NUC E 409
Nuclear Materials (3) Nuclear reactor materials: relationship between changes in material properties and microstructural evolution of nuclear cladding and fuel under irradiation.
NUC E (MATSE) 409 Nuclear Materials (3)
NUC E/MATSE 409 provides a background on the types of materials used in nuclear reactors and their response to neutron irradiation. Most of the materials problems encountered in the operation of nuclear power reactors for energy production are discussed here.

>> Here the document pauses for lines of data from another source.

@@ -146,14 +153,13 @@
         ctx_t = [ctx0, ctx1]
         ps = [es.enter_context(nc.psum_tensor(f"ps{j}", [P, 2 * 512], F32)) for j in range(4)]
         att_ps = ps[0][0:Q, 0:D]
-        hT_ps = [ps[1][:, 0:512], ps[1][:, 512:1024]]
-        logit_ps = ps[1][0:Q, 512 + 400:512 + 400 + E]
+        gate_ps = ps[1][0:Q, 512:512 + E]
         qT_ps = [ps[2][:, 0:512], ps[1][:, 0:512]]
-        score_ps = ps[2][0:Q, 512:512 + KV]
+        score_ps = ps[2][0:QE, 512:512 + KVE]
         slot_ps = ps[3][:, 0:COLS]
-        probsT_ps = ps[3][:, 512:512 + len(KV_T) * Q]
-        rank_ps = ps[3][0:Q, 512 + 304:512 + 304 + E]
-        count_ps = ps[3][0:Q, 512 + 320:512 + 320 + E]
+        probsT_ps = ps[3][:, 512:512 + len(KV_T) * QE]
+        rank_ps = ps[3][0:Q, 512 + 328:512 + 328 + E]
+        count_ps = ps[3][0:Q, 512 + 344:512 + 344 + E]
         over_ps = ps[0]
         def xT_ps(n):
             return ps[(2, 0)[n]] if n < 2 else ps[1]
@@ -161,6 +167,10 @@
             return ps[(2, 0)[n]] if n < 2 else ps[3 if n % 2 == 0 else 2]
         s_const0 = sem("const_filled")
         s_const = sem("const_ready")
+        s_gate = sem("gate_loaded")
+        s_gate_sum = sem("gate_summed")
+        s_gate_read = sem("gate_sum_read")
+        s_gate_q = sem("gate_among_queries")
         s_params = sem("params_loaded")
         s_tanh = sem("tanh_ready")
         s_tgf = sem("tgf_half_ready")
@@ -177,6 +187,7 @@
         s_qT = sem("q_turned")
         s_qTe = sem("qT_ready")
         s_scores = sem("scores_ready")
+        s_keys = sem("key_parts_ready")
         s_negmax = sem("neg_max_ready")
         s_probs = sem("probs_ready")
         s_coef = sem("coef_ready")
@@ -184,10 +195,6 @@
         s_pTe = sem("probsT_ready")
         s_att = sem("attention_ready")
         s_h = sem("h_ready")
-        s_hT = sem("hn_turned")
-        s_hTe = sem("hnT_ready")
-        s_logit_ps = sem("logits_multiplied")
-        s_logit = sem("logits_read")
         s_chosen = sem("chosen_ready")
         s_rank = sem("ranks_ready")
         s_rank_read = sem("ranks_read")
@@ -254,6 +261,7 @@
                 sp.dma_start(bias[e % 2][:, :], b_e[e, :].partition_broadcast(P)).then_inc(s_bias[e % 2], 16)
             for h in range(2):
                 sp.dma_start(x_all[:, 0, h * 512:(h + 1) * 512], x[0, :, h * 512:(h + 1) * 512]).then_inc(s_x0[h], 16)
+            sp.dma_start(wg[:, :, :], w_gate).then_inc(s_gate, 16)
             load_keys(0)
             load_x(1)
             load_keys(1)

The objective of the course is to give nuclear engineering students a background in materials, so they understand the limitations put on reactor operations and reactor design by materials performance. In the first part of the course, we review basic concepts of physical metallurgy, to develop a mechanistic and microstructurally based view of material properties. In the second part of the course, we present the methods to calculate displacement damage to the material produced by exposure to neutron irradiation. The microstructural evolution that results from the reactor exposure (including radiation damage and defect cluster evolution, and changes) is described. The aim is to create a linkage between these changes at the atomistic level and the changes in macroscopic behavior of the material. Special attention is given to property changes that affect fuel performance and operational safety. Both mathematical methods and experimental techniques are emphasized so that theoretical modeling is instructed by experimental data. Students use the TRIM and SPECTER codes to quantitatively evaluate neutron damage, as well as learn simple analytical models that describe microstructural evolution and property changes under irradiation.
General Education: None
Bachelor of Arts: None
Effective: Spring 2003
Prerequisite: PHYS 214
Note : Class size, frequency of offering, and evaluation methods will vary by location and instructor. For these details check the specific course syllabus.